▸ **Exercise**
Copy out all lines bearing the word "first" from the listing below.

── The data ──

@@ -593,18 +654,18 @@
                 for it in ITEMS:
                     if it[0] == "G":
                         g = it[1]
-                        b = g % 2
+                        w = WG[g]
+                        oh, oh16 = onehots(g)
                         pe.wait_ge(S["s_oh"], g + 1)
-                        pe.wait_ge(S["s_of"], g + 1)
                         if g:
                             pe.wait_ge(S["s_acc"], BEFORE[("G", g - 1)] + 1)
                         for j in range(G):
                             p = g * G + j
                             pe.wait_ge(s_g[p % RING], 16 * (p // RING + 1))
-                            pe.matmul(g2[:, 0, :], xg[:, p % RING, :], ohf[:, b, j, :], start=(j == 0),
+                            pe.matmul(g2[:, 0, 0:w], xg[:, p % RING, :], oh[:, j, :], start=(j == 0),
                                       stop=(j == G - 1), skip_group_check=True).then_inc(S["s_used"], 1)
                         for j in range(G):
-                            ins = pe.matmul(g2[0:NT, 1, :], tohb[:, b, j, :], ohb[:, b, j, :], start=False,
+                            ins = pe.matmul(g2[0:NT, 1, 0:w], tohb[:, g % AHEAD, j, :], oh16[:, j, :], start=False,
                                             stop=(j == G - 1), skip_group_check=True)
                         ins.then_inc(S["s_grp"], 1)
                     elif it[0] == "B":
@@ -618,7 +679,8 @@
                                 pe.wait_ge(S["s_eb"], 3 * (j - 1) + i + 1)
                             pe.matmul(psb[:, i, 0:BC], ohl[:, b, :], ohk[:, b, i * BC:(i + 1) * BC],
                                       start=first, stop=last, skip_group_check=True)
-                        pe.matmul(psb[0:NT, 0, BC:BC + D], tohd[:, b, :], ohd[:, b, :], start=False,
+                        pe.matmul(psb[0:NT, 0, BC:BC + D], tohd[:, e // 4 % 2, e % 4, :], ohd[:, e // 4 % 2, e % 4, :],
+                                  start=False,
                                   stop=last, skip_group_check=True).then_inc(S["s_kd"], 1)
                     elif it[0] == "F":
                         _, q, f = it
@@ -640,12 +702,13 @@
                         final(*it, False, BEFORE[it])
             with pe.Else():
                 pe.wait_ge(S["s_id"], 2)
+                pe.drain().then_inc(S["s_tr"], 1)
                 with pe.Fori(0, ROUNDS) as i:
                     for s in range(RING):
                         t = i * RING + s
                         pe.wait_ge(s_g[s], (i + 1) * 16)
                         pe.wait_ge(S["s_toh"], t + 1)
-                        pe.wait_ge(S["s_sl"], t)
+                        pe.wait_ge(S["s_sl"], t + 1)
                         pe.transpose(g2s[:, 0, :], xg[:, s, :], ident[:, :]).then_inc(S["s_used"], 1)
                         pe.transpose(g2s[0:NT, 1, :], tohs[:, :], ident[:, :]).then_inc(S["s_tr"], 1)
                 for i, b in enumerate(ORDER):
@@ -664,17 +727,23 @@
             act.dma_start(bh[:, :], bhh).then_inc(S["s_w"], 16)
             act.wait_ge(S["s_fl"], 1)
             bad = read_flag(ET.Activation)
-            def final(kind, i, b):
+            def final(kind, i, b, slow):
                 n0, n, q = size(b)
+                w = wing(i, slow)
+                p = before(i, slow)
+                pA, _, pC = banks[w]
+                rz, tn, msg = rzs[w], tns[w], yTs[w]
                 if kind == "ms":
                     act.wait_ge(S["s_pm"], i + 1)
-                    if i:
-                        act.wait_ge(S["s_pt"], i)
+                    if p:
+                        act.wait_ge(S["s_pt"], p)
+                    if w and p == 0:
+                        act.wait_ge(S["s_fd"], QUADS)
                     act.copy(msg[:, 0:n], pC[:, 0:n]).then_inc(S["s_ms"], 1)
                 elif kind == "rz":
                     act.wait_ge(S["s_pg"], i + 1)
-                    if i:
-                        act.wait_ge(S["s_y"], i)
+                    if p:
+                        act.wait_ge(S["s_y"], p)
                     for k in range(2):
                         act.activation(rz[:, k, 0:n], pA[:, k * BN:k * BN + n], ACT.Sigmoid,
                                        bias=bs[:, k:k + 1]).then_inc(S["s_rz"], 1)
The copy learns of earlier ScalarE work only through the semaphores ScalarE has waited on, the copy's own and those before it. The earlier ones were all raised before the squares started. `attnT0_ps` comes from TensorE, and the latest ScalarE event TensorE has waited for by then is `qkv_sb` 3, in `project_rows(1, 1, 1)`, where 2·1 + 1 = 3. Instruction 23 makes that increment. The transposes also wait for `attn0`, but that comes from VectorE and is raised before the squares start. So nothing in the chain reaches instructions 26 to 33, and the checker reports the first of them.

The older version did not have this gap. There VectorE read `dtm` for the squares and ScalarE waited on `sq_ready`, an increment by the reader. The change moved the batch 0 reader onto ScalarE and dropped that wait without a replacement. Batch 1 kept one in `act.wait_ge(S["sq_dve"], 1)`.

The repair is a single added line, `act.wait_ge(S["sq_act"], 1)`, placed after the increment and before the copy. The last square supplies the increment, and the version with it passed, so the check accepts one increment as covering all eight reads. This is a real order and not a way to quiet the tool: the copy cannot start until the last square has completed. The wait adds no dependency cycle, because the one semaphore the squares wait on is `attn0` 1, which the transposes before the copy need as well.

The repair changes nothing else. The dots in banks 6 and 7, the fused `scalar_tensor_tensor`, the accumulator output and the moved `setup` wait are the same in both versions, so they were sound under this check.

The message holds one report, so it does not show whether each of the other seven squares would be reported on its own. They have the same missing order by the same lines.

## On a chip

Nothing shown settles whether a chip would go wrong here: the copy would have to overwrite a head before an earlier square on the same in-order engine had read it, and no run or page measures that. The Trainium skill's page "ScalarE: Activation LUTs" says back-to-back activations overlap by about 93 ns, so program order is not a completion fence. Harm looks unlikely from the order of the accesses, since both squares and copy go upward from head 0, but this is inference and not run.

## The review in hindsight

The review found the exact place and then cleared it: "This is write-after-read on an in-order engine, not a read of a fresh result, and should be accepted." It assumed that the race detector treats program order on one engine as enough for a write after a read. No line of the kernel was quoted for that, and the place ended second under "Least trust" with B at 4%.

───

▸ **Expected answer**
                                       start=first, stop=last, skip_group_check=True)
The copy learns of earlier ScalarE work only through the semaphores ScalarE has waited on, the copy's own and those before it. The earlier ones were all raised before the squares started. `attnT0_ps` comes from TensorE, and the latest ScalarE event TensorE has waited for by then is `qkv_sb` 3, in `project_rows(1, 1, 1)`, where 2·1 + 1 = 3. Instruction 23 makes that increment. The transposes also wait for `attn0`, but that comes from VectorE and is raised before the squares start. So nothing in the chain reaches instructions 26 to 33, and the checker reports the first of them.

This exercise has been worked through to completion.